Sooo, I only just broke open the box of my pressure cooker and used it.
I got this pressure cooker as a bridal shower gift about this exact same time LAST YEAR.
This clearly just goes to show that I did not deserve to receive so many gifts because I might be 80 years old by the time I break into everything I was gifted and use it. Mind you, I'm grateful for everything, I just might not live to use it all. And this was one of the things I genuinely wanted to have because I was curious how it'd work. In fact it's pretty rad. It's like a crock pot, only without all that pesky waiting time of slowly cooking all day. I do however have to admit that I was intimidated by using it. I've seen a lot of cartoons in my youth where it blows up and expels its contents all over the room. I'm sure a lot of other people tend to feel the same way; I've never seen anyone actually use one on any cooking show, my mother's never used one and my friends never make any mention of.
I think it's sort of retro. But so far I like it, and I think it'll be my new favorite toy when making things like stock that sit on my stove chugging along for hours and hours and hours. Instead of that I can throw it in the pressure cooker and be done in 1/3rd the time. Saves time, saves electricity (I have an electric range..sigh) and they say it saves nutrients and vitamins because they aren't all cooked out.
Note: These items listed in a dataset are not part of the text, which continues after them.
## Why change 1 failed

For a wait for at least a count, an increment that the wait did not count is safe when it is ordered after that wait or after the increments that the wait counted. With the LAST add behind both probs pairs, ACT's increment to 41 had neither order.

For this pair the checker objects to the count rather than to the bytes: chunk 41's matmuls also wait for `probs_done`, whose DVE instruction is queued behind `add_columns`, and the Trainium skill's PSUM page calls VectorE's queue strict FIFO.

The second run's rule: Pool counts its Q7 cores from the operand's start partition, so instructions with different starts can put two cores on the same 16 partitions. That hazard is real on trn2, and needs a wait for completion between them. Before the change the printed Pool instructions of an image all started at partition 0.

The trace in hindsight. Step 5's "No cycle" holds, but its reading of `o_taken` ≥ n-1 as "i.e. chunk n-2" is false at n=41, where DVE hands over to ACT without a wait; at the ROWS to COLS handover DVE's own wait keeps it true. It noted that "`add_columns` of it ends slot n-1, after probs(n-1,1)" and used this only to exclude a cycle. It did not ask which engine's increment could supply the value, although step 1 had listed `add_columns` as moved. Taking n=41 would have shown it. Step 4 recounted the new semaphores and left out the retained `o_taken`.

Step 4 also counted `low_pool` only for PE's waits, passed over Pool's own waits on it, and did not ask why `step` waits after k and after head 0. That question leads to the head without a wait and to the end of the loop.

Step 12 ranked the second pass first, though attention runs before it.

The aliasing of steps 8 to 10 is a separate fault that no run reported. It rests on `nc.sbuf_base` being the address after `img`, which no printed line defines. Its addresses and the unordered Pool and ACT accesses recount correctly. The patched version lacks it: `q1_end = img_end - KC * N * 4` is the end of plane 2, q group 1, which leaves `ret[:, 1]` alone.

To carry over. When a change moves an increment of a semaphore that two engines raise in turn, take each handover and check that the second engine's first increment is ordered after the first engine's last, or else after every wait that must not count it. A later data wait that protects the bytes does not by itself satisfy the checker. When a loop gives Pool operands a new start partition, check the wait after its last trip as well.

I don't know how much I believe that, but I'll just nod along.
I was about to also use my cake platter/dome, but the tiramisu I made was way way way smaller than the dome and if I put the tiramisu in there it'd look so tiny and sad. Plus it'd eat up like 1/3 of my fridge space because tiramisus need to remain chilled due to all the dairy. One day I'll need to make a normal cake that doesn't require refrigeration.
I do however feel good about wiping all those glasses and goblets off the registry because ugh, yeah..I only have like one shelf in one cabinet available for glasses and those suckers take up a ton of space. Now that I'm married I also do not drink any more than I did previously. In fact, I drink a lot less...so I really WOULD be 80 by the time I finally used those glasses. I know everyone says "oh, but we'll need it when we have holidays at our house" but when is the last time I even had a dinner guest? My dinner table is positioned so that only three people can eat at it. That means, Trevor, myself and one lonely guest.
I've been bargaining back and forth with myself about getting an enamel coated cast iron dutch oven. I want one...but I don't need one. So I keep going back and forth. And then back and forth. And then I hover extra long at Macys looking at one. They are crazy heavy just empty so I imagine I might break my weak chicken arms trying to carry one from the range to the oven and then to the table. But I also don't have a good stove. It seems silly to spend money on something I don't need when I have 90 gazillion pots and pans already. Perhaps when I have a really awesome gas range I'll find it'll be a welcome splurge for myself. A gift for being patient and awesome.
That or I accidentally melt some more of my existing pots and pans by being a doof and thus need to replace them.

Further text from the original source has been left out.